Nadia menambahkan, bahwa subvarian BN.1 telah ditambahkan ke dalam daftar varian Virus Corona yang dirilis oleh Pusat Pengendalian dan Pencegahan Penyakit (CDC) Amerika Serikat karena menyumbang empat persen kasus infeksi di negara tersebut.
"Kami sedang monitor varian baru yang sekarang ini, termasuk BN.1, sebab di beberapa negara juga sudah dilaporkan, tapi dia belum mengalami tren peningkatan kasus," ujar Nadia.
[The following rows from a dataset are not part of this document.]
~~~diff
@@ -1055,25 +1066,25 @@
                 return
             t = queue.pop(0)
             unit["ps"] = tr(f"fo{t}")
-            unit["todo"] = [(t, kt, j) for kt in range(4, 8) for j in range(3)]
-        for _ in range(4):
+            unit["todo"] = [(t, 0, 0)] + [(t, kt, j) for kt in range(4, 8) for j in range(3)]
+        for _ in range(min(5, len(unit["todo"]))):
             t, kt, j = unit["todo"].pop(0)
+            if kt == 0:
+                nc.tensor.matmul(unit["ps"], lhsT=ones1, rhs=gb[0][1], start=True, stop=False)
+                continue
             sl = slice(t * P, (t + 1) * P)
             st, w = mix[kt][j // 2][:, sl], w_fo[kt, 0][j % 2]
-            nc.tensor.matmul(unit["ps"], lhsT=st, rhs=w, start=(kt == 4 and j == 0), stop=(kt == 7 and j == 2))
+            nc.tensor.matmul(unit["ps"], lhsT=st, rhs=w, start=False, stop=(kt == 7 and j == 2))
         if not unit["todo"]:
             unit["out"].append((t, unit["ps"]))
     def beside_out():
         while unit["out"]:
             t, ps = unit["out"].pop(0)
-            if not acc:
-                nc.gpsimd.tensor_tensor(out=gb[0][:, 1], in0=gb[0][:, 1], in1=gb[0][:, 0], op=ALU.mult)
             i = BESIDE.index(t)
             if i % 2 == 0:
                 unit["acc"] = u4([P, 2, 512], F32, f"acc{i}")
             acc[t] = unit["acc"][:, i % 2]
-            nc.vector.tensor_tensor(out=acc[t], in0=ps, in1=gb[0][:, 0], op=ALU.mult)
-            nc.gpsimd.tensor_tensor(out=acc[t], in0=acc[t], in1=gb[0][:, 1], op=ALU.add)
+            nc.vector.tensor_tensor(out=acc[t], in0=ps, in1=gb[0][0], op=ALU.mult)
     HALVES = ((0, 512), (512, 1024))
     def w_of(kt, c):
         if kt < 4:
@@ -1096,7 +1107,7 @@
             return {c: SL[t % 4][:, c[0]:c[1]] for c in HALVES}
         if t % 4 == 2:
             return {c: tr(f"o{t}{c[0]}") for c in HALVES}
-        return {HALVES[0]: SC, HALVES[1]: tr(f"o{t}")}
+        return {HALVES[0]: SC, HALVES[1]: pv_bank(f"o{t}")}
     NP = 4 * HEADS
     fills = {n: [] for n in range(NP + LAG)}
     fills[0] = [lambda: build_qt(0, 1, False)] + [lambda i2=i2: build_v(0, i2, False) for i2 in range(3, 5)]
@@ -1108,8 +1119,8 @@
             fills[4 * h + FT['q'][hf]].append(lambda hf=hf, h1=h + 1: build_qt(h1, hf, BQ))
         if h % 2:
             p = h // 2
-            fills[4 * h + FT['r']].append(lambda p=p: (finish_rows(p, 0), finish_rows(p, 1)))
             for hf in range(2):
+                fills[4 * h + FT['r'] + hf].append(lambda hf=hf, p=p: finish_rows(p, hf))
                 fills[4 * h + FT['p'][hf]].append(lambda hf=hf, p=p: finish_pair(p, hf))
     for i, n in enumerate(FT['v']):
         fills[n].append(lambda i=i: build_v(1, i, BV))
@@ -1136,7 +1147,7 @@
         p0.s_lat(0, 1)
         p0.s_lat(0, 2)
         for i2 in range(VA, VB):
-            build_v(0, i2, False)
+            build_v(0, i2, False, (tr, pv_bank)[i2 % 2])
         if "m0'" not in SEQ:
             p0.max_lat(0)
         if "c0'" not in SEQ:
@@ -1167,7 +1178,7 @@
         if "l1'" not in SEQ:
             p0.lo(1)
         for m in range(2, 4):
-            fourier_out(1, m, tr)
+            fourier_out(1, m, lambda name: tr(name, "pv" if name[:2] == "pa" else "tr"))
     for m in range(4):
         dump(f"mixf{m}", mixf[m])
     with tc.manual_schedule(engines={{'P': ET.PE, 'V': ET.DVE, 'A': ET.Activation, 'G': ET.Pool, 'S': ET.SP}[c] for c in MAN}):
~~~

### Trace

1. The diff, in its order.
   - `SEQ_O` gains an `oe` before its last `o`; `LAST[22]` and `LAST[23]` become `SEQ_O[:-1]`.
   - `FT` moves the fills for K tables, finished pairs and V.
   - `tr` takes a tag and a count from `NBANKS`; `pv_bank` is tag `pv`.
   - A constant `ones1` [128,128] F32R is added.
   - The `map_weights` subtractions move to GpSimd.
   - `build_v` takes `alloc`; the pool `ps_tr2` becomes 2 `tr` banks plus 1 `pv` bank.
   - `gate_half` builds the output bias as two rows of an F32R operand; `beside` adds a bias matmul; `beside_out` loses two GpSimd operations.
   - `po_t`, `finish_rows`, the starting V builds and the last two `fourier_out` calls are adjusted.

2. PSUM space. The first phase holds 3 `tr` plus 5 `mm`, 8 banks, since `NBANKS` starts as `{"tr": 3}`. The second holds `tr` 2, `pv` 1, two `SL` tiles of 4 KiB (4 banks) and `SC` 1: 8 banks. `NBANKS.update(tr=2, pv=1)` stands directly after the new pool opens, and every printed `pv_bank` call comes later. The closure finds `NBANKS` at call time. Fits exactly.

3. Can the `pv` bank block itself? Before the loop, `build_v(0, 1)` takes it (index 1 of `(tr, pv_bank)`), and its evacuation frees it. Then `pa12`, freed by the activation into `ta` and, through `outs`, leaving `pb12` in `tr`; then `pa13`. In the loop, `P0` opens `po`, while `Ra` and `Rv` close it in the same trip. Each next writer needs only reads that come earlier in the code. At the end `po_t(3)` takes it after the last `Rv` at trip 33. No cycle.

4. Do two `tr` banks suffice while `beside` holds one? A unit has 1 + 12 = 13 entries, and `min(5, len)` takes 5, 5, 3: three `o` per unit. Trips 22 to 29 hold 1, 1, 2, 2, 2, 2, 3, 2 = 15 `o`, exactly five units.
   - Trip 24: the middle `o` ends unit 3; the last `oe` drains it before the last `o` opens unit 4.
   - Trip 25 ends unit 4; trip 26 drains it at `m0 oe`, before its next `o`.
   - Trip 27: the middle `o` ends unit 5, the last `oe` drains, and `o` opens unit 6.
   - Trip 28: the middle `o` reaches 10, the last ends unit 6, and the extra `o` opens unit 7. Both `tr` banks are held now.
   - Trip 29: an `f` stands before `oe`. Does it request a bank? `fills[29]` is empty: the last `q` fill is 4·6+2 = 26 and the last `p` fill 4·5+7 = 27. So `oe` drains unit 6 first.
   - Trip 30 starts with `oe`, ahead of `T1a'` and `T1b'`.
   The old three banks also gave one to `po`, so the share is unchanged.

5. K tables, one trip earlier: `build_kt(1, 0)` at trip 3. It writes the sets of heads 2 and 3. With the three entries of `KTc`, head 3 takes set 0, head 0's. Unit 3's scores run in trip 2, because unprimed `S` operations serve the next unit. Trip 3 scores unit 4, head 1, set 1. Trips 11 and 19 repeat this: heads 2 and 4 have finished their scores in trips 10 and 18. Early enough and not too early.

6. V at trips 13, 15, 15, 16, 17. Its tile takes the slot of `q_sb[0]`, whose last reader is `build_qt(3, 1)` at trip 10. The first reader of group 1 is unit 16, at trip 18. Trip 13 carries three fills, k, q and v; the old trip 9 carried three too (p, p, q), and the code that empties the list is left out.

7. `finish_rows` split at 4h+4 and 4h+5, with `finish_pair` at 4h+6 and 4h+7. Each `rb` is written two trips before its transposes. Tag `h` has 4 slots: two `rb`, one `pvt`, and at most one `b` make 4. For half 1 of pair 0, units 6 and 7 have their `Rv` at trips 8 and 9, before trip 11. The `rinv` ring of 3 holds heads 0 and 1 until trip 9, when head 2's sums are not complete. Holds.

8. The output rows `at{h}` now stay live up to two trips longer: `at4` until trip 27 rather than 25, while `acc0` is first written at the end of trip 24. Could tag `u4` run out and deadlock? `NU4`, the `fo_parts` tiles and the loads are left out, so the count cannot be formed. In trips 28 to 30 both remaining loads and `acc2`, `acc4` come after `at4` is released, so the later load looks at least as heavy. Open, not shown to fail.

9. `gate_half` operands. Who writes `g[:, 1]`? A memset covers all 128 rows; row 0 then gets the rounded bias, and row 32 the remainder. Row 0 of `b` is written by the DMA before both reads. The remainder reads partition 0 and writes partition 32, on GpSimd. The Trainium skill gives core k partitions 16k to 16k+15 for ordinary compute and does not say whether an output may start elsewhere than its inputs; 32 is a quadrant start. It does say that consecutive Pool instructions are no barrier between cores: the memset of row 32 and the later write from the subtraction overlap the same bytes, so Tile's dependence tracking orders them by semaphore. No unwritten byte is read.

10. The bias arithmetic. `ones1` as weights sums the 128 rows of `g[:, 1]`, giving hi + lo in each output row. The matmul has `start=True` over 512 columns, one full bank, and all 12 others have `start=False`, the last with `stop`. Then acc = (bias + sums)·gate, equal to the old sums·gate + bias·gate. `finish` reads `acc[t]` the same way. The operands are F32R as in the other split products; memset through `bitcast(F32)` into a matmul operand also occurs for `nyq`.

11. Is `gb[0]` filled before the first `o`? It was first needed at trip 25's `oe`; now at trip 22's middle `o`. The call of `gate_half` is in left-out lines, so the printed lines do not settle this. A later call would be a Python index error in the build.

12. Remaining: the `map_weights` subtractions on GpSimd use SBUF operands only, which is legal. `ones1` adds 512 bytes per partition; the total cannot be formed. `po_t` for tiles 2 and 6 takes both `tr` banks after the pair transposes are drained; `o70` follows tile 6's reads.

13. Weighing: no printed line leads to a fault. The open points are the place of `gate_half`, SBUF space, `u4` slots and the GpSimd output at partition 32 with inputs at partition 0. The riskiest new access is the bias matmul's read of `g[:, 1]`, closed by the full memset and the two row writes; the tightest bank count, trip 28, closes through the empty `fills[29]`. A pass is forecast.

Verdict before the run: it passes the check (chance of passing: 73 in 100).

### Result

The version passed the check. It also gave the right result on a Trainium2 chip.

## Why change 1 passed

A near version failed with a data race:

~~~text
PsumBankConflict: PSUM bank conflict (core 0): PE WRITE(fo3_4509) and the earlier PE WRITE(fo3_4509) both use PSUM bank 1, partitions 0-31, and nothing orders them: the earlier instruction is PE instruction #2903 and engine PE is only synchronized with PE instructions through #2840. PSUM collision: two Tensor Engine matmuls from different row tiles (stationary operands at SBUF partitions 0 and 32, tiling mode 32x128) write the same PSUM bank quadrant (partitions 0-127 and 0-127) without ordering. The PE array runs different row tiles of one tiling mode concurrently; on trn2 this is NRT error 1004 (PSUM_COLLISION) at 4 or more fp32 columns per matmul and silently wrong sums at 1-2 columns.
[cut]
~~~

Umumnya, varian baru Virus Corona bertahan rata-rata selama tiga bulan. Setelah sampai pada puncaknya, kasus akan melandai.
Saat ini, Kemenkes sedang meningkatkan upaya surveilans untuk melacak kasus BN.1 melalui pemeriksaan genomik dari pasien yang terpapar SARS-COV-2 untuk melihat pola spesifik dari varian baru tersebut.